Re: FSM settings -- how to tell if they are working? - Mailing list pgsql-admin

From Robert Treat
Subject Re: FSM settings -- how to tell if they are working?
Date
Msg-id 1043942545.2644.43.camel@camel
Whole thread Raw
In response to FSM settings -- how to tell if they are working?  (Jeff Boes <jboes@nexcerpt.com>)
List pgsql-admin
On Mon, 2003-01-27 at 13:25, Jeff Boes wrote:
> We have both test and production databases, about 10 GB total in each.
> Recently, I learned about "max_fsm_pages" and "max_fsm_relations". To get
> a feel for what changing these settings would do to our production
> database, I set the following values in the "test" database:
>
> max_fsm_relations = 100
> max_fsm_pages = 350000
>
> but left the production server alone.
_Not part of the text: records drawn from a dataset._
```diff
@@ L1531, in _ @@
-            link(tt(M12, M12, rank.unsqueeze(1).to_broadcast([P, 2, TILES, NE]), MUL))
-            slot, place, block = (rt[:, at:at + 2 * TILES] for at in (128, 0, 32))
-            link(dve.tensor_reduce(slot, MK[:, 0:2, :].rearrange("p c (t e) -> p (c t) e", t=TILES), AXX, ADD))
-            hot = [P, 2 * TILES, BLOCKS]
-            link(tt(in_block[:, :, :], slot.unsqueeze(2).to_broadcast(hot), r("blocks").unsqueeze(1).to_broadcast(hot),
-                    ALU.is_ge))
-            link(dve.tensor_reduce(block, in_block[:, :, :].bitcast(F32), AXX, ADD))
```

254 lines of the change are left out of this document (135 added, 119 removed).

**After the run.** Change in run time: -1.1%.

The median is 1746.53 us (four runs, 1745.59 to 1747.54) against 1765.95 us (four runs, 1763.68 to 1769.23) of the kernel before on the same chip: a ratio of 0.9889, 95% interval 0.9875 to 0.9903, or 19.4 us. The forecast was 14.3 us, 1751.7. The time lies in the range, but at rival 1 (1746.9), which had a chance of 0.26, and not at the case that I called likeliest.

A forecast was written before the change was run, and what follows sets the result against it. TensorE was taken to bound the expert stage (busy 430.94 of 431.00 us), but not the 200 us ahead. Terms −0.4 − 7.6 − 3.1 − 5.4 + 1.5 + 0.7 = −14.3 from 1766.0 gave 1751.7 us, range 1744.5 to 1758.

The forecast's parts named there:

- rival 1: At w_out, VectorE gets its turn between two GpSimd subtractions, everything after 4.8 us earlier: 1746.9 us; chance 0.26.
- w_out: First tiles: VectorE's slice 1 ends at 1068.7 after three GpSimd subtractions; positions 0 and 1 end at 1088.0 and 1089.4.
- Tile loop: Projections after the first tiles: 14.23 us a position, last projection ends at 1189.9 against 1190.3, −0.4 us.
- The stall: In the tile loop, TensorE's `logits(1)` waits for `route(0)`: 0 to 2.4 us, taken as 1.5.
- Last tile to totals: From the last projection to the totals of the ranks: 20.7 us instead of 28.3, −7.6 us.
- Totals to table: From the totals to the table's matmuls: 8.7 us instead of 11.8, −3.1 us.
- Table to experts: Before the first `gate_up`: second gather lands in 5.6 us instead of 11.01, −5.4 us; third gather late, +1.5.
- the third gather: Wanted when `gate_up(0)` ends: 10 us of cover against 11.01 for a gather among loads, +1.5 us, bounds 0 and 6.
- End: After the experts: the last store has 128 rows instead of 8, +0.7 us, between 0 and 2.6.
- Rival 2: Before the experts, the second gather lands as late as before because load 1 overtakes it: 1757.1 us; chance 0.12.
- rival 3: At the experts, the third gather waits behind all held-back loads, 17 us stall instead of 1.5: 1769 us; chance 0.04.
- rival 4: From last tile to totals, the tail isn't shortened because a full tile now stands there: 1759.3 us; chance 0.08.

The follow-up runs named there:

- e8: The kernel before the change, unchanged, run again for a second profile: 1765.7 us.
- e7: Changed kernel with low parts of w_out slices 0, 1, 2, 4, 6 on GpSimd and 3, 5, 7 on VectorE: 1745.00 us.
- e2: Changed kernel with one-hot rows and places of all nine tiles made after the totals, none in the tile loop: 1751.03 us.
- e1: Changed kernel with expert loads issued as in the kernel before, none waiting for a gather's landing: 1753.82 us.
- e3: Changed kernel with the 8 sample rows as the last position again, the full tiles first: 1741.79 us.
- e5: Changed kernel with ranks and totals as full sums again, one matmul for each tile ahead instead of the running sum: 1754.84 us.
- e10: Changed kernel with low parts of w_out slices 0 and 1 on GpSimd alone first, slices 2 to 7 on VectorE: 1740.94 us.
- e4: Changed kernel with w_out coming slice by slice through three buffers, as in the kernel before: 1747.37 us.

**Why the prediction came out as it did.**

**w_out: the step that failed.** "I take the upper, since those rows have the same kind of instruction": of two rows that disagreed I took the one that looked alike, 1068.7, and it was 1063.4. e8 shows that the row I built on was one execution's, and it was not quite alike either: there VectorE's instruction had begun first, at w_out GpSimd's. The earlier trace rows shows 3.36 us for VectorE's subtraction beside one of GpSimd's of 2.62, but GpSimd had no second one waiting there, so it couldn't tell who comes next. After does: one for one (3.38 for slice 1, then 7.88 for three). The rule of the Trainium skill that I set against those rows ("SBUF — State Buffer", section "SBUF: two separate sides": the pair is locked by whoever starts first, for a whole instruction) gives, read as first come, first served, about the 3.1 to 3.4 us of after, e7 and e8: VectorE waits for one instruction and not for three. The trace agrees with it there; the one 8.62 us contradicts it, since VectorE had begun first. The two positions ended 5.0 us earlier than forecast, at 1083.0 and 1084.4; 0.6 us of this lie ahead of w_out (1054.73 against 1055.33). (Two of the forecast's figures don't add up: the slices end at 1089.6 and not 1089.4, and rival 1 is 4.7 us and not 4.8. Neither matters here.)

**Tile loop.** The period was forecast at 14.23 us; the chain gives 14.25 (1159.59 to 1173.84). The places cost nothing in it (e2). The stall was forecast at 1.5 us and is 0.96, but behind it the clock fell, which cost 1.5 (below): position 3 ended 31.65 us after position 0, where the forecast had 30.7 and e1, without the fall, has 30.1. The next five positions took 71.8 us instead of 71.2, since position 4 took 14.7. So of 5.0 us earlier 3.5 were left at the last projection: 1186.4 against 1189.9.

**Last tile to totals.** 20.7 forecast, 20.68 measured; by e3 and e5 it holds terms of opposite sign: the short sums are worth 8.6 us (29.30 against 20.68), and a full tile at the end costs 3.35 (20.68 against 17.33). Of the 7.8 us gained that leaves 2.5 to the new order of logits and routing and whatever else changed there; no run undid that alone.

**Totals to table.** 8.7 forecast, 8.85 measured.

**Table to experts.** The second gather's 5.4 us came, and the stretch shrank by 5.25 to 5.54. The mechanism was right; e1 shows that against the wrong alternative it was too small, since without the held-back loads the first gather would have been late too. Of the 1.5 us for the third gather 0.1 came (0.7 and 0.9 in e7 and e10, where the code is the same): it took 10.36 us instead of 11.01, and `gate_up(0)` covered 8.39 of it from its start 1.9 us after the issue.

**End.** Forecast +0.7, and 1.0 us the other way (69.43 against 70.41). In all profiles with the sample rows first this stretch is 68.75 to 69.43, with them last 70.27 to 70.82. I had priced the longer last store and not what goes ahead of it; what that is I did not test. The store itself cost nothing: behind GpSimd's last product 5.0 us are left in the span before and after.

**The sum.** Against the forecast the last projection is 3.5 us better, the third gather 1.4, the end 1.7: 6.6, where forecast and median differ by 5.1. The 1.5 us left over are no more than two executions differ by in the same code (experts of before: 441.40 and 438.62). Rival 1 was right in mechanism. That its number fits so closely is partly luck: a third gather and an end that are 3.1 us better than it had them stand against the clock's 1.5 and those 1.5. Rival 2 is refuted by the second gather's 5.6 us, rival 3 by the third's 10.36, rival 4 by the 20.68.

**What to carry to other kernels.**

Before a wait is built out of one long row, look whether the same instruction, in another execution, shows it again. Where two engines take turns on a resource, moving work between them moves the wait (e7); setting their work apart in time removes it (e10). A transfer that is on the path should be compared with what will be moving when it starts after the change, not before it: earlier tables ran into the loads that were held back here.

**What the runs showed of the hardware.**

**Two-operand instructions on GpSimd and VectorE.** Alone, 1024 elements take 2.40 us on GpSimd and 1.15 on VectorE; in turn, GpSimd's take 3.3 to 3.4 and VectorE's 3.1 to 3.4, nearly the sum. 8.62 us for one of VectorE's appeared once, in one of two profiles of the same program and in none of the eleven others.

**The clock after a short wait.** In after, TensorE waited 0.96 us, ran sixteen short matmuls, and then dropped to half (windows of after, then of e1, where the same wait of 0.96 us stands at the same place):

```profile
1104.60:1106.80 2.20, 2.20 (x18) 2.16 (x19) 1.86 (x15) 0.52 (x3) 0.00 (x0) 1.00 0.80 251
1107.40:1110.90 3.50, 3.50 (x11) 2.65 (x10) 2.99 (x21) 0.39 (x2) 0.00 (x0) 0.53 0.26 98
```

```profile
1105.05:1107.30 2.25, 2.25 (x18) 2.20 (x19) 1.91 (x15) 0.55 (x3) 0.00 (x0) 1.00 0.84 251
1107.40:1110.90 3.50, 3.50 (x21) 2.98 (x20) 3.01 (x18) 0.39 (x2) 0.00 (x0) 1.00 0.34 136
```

How can I tell if these new
> settings are having any effect?  How can I determine if these numbers are
> the best choices?
>
> We perform full vacuums on each of 103 tables every night (including many
> very small tables, which exist only to provide references for foreign
> keys -- "code tables").
>

I think you would have to parse your vacuum verbose output to determine
if disk usage is growing in accordance to how your data is coming in.
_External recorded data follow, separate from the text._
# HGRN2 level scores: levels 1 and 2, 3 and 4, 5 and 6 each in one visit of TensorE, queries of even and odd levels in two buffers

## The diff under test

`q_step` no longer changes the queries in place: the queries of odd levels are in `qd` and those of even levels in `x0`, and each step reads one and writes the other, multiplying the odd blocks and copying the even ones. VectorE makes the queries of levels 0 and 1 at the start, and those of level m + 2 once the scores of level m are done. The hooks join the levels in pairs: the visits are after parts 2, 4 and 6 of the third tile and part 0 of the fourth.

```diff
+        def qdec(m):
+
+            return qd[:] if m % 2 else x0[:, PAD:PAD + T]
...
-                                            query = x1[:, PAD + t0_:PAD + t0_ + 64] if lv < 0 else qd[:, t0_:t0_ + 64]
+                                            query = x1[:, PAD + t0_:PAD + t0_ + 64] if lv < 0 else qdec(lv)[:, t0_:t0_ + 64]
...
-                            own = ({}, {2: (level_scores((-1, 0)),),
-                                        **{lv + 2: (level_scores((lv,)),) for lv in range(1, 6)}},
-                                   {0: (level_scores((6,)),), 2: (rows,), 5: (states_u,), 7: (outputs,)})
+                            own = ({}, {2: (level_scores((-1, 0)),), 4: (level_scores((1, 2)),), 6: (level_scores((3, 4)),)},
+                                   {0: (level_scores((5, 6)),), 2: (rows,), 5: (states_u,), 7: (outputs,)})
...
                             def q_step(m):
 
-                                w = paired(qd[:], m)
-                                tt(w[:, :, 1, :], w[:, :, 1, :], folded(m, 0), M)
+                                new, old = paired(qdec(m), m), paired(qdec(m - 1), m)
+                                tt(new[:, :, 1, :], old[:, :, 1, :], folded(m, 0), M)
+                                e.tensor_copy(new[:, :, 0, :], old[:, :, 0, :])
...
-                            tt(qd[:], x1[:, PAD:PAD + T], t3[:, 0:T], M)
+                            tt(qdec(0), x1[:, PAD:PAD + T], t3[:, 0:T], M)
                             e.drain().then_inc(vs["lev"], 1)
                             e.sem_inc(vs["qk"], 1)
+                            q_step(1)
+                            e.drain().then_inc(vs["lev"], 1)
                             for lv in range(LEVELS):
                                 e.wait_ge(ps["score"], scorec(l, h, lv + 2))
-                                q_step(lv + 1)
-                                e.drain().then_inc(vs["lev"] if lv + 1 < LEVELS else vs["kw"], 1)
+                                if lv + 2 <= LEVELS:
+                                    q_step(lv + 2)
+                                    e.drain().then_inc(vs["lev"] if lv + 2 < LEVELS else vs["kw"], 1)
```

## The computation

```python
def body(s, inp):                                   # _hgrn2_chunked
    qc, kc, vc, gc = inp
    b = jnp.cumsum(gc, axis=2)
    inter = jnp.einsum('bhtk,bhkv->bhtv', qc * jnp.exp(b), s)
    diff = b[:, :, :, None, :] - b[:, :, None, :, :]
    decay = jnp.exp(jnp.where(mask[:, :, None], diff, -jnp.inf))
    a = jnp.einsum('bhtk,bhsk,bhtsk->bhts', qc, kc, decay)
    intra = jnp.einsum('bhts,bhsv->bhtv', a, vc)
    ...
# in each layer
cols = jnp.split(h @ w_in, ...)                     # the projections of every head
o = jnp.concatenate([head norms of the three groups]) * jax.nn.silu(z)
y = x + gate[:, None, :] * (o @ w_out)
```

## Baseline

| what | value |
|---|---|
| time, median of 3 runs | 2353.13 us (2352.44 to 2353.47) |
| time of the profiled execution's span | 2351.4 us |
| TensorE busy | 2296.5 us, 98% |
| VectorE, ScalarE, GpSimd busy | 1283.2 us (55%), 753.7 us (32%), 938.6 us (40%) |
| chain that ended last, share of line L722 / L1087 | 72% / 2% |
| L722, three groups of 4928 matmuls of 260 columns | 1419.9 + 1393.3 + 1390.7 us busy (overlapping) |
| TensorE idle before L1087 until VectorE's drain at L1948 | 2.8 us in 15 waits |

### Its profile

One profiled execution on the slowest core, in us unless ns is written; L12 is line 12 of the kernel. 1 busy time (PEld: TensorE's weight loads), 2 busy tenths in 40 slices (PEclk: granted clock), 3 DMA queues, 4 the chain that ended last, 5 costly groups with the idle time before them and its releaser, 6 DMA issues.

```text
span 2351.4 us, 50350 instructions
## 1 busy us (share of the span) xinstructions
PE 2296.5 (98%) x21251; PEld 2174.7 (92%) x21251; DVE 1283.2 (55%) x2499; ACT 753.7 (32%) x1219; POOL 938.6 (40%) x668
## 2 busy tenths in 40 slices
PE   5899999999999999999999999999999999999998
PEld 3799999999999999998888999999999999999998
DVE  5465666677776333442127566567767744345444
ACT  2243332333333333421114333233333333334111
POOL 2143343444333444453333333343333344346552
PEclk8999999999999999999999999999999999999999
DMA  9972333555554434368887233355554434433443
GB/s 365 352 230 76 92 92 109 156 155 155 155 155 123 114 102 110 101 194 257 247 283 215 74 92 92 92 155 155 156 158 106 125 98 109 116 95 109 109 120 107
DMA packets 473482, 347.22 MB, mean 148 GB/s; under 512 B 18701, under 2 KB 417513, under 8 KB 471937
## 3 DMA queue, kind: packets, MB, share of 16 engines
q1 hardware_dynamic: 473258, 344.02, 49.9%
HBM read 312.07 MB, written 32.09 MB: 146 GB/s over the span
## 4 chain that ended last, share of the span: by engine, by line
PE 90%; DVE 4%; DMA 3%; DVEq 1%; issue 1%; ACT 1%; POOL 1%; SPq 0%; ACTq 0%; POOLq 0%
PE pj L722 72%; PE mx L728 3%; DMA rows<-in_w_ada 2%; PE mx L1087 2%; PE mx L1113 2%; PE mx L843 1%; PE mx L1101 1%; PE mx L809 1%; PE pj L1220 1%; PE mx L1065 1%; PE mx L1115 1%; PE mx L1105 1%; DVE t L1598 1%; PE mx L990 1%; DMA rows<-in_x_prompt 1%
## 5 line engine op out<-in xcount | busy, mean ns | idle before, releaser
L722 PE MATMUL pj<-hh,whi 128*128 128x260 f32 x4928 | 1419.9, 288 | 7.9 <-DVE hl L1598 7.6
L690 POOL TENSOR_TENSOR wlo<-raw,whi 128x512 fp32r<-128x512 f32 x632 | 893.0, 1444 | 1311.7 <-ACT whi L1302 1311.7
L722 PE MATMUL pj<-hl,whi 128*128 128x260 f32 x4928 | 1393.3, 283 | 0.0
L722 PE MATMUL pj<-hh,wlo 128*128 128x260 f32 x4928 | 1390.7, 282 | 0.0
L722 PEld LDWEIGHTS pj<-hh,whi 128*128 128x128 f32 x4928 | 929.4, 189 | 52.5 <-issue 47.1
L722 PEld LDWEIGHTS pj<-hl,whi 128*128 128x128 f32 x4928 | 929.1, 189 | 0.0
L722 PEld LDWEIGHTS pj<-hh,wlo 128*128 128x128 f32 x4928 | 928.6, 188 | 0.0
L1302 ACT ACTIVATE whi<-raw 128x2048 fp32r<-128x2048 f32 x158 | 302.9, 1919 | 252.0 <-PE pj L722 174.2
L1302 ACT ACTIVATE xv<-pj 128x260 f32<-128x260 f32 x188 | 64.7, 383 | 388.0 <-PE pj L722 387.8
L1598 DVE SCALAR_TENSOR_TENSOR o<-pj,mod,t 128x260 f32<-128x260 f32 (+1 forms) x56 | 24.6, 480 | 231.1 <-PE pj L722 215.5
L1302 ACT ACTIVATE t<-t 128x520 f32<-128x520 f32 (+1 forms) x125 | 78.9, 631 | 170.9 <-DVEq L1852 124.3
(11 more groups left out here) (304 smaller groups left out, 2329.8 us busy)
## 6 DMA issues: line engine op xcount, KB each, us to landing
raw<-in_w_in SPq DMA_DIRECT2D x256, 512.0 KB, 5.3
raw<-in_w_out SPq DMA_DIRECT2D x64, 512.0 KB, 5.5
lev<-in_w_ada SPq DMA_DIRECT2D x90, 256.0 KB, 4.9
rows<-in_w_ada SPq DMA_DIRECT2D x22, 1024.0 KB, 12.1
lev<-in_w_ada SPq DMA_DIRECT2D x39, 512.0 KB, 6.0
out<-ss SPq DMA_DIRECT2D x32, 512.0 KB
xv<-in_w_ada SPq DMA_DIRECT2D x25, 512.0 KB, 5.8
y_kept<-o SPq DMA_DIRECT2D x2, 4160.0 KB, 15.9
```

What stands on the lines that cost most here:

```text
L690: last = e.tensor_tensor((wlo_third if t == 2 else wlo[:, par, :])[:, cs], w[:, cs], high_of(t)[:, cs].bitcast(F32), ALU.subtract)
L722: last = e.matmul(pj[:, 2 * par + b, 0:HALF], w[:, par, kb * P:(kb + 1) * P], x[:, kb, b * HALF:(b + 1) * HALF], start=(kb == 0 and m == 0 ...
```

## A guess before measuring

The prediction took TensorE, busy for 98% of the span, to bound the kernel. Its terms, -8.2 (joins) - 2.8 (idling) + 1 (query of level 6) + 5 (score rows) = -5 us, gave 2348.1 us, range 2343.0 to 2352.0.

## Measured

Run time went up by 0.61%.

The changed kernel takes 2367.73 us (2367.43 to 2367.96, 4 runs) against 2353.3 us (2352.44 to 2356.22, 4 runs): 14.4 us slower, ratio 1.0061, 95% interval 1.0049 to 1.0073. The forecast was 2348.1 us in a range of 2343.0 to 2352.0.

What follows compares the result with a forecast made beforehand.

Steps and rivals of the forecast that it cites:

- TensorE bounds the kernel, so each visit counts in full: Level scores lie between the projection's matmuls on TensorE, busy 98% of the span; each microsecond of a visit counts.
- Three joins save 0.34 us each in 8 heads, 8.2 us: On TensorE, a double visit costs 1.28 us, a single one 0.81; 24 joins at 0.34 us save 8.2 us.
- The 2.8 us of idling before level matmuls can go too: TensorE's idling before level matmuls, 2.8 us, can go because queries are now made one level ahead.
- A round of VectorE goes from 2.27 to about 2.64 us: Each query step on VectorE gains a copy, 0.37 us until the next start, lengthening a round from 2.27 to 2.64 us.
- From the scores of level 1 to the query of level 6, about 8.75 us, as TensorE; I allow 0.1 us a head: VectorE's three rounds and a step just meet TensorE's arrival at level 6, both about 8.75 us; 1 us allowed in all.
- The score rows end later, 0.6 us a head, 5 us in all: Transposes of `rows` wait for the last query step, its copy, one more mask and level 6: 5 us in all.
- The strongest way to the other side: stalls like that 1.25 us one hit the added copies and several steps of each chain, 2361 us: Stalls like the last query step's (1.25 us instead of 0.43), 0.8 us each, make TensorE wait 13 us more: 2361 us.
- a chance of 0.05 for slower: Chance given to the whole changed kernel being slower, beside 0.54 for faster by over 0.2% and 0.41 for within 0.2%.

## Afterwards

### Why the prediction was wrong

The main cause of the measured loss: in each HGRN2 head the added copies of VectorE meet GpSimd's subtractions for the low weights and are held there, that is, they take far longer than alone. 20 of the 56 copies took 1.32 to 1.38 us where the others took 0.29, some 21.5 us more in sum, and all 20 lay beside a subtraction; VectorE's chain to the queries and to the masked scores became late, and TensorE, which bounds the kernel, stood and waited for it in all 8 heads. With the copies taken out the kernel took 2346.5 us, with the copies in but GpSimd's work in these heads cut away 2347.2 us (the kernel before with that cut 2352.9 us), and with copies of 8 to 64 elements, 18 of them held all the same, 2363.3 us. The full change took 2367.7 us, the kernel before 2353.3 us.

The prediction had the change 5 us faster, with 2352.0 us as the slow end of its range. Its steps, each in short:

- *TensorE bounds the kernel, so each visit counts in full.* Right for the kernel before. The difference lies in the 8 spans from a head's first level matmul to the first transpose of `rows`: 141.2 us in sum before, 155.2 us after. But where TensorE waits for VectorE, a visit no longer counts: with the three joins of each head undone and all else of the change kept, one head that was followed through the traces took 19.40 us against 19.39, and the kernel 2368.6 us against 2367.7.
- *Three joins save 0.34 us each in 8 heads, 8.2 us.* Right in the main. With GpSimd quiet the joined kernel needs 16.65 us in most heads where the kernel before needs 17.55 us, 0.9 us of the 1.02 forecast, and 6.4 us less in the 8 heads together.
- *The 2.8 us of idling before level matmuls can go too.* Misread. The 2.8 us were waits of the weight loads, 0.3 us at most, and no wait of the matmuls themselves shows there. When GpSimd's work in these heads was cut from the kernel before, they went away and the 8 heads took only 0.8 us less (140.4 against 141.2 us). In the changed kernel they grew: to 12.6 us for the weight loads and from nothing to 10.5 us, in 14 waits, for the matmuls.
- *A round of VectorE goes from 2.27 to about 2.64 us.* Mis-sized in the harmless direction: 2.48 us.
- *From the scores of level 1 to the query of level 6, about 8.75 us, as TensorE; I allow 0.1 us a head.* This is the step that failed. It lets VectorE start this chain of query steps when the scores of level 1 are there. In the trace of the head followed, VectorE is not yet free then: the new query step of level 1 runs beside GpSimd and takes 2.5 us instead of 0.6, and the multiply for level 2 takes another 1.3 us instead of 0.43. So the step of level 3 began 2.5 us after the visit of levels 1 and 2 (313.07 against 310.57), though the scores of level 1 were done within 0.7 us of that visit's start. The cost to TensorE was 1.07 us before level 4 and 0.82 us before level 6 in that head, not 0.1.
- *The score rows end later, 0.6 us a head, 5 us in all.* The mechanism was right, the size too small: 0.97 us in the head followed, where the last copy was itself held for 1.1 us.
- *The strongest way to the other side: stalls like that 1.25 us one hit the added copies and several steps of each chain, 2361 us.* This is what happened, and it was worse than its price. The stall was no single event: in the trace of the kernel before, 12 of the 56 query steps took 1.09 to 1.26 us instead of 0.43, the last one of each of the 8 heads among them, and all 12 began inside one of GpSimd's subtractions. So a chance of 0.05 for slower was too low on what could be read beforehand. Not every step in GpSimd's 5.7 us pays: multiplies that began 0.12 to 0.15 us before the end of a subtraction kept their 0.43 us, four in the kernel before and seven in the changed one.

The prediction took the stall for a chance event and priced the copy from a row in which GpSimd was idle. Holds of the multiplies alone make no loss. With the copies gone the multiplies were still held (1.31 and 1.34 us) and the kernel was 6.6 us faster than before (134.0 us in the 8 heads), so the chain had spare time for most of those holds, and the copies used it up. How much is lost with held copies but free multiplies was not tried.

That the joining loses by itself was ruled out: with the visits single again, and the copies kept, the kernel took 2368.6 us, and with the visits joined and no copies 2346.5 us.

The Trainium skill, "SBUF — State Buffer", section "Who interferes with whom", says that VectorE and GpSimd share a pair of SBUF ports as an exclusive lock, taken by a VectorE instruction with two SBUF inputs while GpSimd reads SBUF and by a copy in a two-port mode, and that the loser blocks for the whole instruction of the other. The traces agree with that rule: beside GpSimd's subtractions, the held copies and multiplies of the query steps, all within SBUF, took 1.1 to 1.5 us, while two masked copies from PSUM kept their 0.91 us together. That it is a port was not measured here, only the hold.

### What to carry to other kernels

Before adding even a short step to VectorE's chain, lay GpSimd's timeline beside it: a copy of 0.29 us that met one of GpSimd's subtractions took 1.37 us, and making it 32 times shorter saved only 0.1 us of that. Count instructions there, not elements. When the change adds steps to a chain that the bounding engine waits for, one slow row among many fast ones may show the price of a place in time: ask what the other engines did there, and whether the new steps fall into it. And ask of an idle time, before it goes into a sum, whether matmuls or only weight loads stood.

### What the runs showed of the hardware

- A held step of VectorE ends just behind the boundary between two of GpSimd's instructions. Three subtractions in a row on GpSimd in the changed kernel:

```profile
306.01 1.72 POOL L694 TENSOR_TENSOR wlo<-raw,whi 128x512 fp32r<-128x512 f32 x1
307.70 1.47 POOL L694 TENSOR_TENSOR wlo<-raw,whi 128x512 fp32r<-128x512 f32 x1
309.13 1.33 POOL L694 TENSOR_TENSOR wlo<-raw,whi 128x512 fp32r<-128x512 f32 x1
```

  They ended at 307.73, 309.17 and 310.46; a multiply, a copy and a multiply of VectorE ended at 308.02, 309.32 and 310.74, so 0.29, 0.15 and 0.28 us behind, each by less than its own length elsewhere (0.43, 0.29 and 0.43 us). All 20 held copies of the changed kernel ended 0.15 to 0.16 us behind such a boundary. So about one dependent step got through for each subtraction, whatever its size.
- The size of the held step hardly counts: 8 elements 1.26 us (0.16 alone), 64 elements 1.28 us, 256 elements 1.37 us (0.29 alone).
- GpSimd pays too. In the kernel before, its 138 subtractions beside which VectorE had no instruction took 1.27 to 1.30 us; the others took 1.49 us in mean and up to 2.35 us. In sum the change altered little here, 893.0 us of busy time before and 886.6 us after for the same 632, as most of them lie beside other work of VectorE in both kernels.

You might also be able to simply track the file sizes on disk in your
data directories to determine if any particular table is growing out of
control.

I will say this, you max_fsm_relations is set to low. Right now your
telling it to only keep track of 100 relations, but your vacuuming 103
tables, not to mention system tables as well. You should probably bump
this up to at least 200, for a more specific # search the archives,
there is a query that can tell you a good number to put this at.